July 25 (UPI) — Scientists have determined how drugs can repair damaged brain cells that cause disability in people with multiple sclerosis, and possibly other degenerative neurological diseases.
In separate labs at Case Western Reserve University School of Medicine, the researchers gained new insights into how the body makes myelin, which is a fatty substance serving as a protective sheath that surrounds nerve cells and helps transmit electrical impulses in the brain and spinal cord.
The researchers confirmed their findings, which were published separately Wednesday, in mouse stem cells, mouse brain cells, patient-derived stem cells and in a new 3D cell culture model.
In one study, published in the journal Nature Methods, they demonstrated how to grow brain organoids in laboratory dishes, which are self-organizing mini-spheres that contain all the major cell types found in the human cerebral cortex.
The other study, published in the journal Nature, identified more than 20 new drugs that enhance myelin formation by inhibiting closely related cholesterol-producing enzymes. They found these drugs, which were previously identified by labs across the world as enhancing new myelin, also reflected these same enzymes.

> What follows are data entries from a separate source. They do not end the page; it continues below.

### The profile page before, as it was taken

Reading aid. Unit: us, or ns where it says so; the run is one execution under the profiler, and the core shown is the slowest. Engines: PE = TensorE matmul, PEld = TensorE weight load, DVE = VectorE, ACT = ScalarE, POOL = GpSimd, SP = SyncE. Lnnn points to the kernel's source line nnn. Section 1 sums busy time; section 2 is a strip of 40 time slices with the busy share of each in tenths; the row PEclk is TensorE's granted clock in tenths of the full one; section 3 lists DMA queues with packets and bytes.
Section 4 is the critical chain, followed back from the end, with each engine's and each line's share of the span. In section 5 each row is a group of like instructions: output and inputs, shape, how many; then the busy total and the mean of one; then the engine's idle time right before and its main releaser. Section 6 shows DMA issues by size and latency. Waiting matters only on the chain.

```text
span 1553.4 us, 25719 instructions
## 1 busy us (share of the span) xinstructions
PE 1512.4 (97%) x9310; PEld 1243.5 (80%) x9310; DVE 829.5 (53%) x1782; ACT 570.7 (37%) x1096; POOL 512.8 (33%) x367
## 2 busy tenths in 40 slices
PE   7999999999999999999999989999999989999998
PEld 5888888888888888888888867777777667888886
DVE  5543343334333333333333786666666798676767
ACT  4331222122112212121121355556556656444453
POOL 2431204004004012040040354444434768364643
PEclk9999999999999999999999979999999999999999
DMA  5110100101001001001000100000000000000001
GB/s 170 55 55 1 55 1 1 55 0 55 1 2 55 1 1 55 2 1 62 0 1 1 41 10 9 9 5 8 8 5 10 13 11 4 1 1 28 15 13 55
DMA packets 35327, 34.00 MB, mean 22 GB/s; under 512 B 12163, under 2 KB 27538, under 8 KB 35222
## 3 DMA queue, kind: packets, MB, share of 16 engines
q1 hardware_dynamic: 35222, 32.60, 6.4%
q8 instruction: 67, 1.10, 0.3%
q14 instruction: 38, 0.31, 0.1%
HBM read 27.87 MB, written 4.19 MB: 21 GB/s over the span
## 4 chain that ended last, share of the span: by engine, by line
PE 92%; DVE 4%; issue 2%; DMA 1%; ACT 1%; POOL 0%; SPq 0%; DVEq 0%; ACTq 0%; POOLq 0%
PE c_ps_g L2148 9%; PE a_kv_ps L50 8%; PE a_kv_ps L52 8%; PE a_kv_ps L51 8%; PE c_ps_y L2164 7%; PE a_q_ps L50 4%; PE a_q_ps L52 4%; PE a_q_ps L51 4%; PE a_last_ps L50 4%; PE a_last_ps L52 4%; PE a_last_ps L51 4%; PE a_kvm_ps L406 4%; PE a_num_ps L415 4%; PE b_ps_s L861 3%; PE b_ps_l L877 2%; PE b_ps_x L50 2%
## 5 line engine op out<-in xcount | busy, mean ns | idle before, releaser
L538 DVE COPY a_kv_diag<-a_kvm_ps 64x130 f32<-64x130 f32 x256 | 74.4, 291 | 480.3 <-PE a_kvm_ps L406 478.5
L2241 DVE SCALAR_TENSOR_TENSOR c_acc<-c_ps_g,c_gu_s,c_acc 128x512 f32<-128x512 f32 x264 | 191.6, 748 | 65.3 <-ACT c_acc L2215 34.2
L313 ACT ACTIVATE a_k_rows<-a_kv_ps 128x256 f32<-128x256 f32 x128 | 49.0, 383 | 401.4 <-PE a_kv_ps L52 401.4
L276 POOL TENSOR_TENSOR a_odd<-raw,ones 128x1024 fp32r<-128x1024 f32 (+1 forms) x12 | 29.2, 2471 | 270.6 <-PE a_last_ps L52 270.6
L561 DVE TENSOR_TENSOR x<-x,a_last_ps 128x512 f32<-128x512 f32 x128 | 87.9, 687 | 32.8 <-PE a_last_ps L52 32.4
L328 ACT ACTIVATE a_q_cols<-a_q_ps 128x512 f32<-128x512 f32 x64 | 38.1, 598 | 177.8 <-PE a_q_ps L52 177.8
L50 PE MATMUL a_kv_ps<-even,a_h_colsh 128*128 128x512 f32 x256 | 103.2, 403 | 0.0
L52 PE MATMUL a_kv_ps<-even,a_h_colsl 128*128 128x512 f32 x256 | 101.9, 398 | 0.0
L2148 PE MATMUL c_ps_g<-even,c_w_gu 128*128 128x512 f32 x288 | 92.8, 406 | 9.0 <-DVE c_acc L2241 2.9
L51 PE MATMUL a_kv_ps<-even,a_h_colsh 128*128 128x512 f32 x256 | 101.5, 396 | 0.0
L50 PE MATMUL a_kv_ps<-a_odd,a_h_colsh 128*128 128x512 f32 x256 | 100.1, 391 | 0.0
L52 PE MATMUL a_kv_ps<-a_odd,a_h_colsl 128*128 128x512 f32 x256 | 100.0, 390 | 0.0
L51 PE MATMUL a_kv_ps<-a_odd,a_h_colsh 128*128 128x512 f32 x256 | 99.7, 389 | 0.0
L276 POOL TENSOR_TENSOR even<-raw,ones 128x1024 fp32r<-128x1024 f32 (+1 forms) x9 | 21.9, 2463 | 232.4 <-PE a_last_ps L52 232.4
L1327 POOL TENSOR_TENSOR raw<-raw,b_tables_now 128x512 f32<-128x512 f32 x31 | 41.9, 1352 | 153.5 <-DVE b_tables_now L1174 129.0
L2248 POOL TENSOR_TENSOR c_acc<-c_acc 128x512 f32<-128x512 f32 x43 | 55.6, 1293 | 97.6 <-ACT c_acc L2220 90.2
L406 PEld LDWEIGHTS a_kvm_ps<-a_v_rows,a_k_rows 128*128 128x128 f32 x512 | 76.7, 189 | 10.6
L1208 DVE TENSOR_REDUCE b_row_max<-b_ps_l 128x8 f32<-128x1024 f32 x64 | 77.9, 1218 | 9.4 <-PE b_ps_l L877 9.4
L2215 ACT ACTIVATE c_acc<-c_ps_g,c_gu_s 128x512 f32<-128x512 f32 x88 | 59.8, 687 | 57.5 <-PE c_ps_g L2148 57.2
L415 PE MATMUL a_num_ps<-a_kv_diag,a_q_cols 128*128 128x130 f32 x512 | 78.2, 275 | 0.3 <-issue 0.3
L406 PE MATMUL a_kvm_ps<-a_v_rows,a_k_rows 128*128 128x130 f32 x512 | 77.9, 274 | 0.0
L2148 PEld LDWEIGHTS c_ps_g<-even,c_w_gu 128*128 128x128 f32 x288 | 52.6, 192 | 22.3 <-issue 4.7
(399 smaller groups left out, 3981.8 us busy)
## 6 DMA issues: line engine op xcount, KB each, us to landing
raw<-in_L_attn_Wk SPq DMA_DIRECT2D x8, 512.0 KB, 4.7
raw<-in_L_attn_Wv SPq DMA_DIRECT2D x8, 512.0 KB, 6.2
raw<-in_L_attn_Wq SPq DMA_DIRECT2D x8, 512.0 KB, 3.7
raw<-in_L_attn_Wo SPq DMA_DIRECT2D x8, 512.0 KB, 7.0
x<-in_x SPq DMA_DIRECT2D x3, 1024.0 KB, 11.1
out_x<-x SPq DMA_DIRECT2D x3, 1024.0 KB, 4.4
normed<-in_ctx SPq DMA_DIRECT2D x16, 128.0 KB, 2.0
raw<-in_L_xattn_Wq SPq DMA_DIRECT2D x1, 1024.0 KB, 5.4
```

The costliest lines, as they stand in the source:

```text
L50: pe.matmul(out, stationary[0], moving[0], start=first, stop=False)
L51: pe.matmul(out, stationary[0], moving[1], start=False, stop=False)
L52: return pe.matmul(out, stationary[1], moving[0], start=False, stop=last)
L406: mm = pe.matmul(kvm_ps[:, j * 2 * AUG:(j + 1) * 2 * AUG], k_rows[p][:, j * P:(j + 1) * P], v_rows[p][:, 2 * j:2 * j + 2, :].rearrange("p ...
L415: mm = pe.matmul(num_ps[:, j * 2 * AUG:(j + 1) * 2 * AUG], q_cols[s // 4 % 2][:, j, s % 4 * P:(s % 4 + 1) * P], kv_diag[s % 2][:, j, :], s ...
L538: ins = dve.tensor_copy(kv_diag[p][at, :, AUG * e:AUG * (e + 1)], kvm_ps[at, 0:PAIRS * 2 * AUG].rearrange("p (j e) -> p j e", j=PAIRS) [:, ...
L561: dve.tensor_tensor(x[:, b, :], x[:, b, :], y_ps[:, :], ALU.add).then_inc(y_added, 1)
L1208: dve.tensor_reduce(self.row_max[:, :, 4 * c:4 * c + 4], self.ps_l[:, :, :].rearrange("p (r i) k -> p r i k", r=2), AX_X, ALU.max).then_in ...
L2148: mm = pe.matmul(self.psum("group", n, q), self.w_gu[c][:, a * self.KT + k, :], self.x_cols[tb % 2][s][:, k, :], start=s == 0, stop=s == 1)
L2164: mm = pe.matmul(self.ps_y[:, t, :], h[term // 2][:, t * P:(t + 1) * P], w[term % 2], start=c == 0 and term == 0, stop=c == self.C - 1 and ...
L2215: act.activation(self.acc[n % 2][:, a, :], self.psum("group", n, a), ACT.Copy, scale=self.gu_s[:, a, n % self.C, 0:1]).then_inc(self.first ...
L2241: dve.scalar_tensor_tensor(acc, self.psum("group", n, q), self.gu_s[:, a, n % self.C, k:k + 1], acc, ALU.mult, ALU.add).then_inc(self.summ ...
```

“These two studies emerged from a unique marriage of stem cell biology and chemical biology in our adjacent labs, with the overarching goal of identifying regenerative therapeutics for patients with multiple sclerosis,” Dr. Drew Adams, a professor of novel therapeutics and assistant professor of genetics and genome science at Case Western, told UPI.
Adams studied how drugs work to replenish myelin that was destroyed by multiple sclerosis. A repair process is overwhelmed as the disease progresses — though it has some ability to regenerate new myelin during the early stages.
“Nearly all early-stage drug candidates aimed at regenerating myelin surprisingly function by altering how brain stem cells make cholesterol, both in mice and in the human brain organoids,” he said.
In the lab, scientists studied how growing organoids could assist in studying myelin.
“Previous work from my lab identified therapeutics that could regenerate myelin and reverse paralysis in mouse models of multiple sclerosis,” Dr. Paul Tesar, a professor of innovative therapeutics as well as genetics and genome science, told UPI. “What we lacked was understanding of how these potential medicines worked in mice and whether they would have similar benefit in human brain tissue.”
Organoids, which mimic an organ, are becoming a way for researchers to study development of healthy organs as well as study disease.
“Since the human brain is typically inaccessible, organoid technology enables us to generate human brain-like tissue in the laboratory,” Tesar said. “Our study in Nature Methods demonstrates a new human brain organoid platform that may help predict the safety and efficacy of new myelin therapeutics in the laboratory prior to clinical testing in patients.
They identified a family of three enzymes that triggers a chemical cascade resulting in the production of additional myelin when blocked.
Using high-level screening technology, they isolated a new mechanism found in drug compounds known to remyelinate nerve cells.
“We have taken the organoid system and added the third major cell type in the central nervous system — oligodendrocytes — and now have a more accurate representation of cellular interactions that occur during human brain development,” Tesar said in a press release.
Oligodendrocytes make myelin. Without it, nerve cells deteriorate because they can’t communicate effectively. Because of these defects, many neurological diseases, including MS and rare pediatrictric disorders, can emerge.
“This is a powerful platform to understand human development and neurological disease,” Tesar said. “Using stem cell technology we can generate nearly unlimited quantities of human brain-like tissue in the lab. Our method creates a ‘mini-cortex’ containing neurons, astrocytes and now oligodendrocytes producing myelin. This is a major step toward unlocking stages of human brain development that previously were inaccessible.”
Also, organoids were generated from patients with Pelizaeus-Merzbacher disease, which is a rare and fatal genetic myelin disorder.
In the other study, researchers found several drugs accelerated myelin repair in mice with a version of MS. In subsequent experiments, more than 20 drugs enhanced the formation by inhibiting the cholesterol-producing enzymes.
“We were shocked to find that almost all of these previously identified molecules share the ability to inhibit specific enzymes that help to make cholesterol,” Adams said in a press release. “This insight reorients drug discovery efforts onto these novel druggable targets.”
In 2015 research by Tesar, he identified a drug that treats athlete’s foot, called miconazole, was a potential enhancer of new myelin.
Clinical trials are expected sometime in 2019, the authors said.
“While the path to patients is never certain, we are working diligently with our academic and commercial partners to develop safe and effective medicines for remyelination in the near term,” Tesar said.